Another Spruce Street parent, Carlo Colabro, said, “we were told several times by DSS that it was complicated to understand why the shelter needed to be a single men’s shelter. This is fundamentally untrue. It’s not complicated; it’s tragically simple. We’re pitting an incredibly wealthy real estate investor against the vulnerable. And the vulnerable are both the children and the homeless.”
“If you divide the square footage of that building by the 170 people they want to cram in there,” he continued, “you get conditions that would be borderline illegal for prisons. There is absolutely nothing in this shelter that is about helping the weak. It is about making a wealthy real estate investor even wealthier. And the ones that will pay the check for that are the vulnerable: the homeless and the children. There is no one except the landlord that will get a good service out of this deal and that is exactly why we should pause it and think.”
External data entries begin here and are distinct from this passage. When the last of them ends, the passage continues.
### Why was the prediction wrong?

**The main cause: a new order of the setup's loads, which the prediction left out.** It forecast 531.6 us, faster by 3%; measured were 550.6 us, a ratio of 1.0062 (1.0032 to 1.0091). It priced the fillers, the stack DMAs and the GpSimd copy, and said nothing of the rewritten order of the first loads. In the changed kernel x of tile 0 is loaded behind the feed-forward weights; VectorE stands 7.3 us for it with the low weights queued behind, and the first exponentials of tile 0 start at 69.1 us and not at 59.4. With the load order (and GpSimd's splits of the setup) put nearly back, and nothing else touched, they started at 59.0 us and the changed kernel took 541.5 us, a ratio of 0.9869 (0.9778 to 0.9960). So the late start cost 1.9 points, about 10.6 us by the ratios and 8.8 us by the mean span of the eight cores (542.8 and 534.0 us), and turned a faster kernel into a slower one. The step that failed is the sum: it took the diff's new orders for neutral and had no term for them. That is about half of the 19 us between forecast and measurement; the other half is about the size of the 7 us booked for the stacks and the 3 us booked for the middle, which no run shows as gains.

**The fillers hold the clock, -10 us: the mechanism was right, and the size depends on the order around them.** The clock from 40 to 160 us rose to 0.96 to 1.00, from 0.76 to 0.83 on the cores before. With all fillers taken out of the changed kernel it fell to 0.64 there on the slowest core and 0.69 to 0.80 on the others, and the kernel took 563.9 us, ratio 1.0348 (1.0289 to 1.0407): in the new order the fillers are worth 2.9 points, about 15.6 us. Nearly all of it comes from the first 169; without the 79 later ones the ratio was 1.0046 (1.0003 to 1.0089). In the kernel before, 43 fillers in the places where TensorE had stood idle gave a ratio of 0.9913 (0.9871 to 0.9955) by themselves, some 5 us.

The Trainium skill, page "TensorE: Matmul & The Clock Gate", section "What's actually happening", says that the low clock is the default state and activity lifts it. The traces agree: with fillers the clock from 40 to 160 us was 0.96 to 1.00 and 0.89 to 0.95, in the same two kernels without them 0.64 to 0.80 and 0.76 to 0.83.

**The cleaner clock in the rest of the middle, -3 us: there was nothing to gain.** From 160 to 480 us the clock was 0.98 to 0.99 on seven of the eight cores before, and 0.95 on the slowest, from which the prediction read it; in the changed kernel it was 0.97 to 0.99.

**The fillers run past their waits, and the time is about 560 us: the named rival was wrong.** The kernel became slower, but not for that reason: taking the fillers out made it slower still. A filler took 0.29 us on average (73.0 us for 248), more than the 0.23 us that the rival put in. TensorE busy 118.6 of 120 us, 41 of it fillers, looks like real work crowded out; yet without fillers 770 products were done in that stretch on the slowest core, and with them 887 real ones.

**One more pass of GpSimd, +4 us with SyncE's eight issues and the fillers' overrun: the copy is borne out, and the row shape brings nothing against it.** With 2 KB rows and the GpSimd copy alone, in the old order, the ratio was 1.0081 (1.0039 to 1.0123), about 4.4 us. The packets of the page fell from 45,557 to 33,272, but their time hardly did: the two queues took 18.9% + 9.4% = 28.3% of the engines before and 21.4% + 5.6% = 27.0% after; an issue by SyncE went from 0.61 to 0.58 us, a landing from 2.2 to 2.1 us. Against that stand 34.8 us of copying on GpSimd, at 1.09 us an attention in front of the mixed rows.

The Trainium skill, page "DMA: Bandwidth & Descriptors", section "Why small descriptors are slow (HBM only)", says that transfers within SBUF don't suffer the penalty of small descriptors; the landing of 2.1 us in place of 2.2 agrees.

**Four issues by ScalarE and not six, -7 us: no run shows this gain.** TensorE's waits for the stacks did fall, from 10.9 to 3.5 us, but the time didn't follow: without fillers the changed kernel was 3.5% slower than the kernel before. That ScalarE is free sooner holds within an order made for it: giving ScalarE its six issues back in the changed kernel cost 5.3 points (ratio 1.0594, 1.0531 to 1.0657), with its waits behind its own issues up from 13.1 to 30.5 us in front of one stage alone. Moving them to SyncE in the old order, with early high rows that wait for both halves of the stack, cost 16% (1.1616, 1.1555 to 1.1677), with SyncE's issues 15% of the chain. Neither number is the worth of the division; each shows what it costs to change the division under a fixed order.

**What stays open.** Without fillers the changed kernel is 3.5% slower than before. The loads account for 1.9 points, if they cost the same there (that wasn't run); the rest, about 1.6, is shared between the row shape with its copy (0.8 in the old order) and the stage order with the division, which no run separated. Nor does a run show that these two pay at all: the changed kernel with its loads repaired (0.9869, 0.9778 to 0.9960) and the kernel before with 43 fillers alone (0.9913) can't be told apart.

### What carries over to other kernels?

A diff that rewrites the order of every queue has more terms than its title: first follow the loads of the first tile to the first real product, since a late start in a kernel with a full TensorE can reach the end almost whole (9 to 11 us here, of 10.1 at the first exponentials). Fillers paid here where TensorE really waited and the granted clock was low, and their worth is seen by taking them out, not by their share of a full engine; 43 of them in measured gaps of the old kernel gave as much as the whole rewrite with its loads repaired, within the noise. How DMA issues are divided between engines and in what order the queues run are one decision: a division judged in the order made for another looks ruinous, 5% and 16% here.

Mr. Colabro’s point bears analysis. The building at 41-43 Beekman Street contains 13,840 square feet of interior space, according to Besen Partners, which represented the building when it was for sale in 2020. This means that each of the 170 single men sheltered there have access to no more than 81 square feet. But this per-person footprint will be actually much smaller, owing to the space needed for bathing facilities; office, security, and administrative spaces; and a kitchen and dining area.
If these uses take up just 20 percent of the building (slightly more than 500 square feet on each of the building’s five stories, or an area no larger than 20 feet by 25 feet), the remaining available space shrinks to 11,072 feet, which means that each man sheltered there would have 65 square feet.
According to the City’s Department of Corrections website, this exceeds by just eight percent the legally required minimum space 60 square feet per prisoner in dormitory-style detention facilities.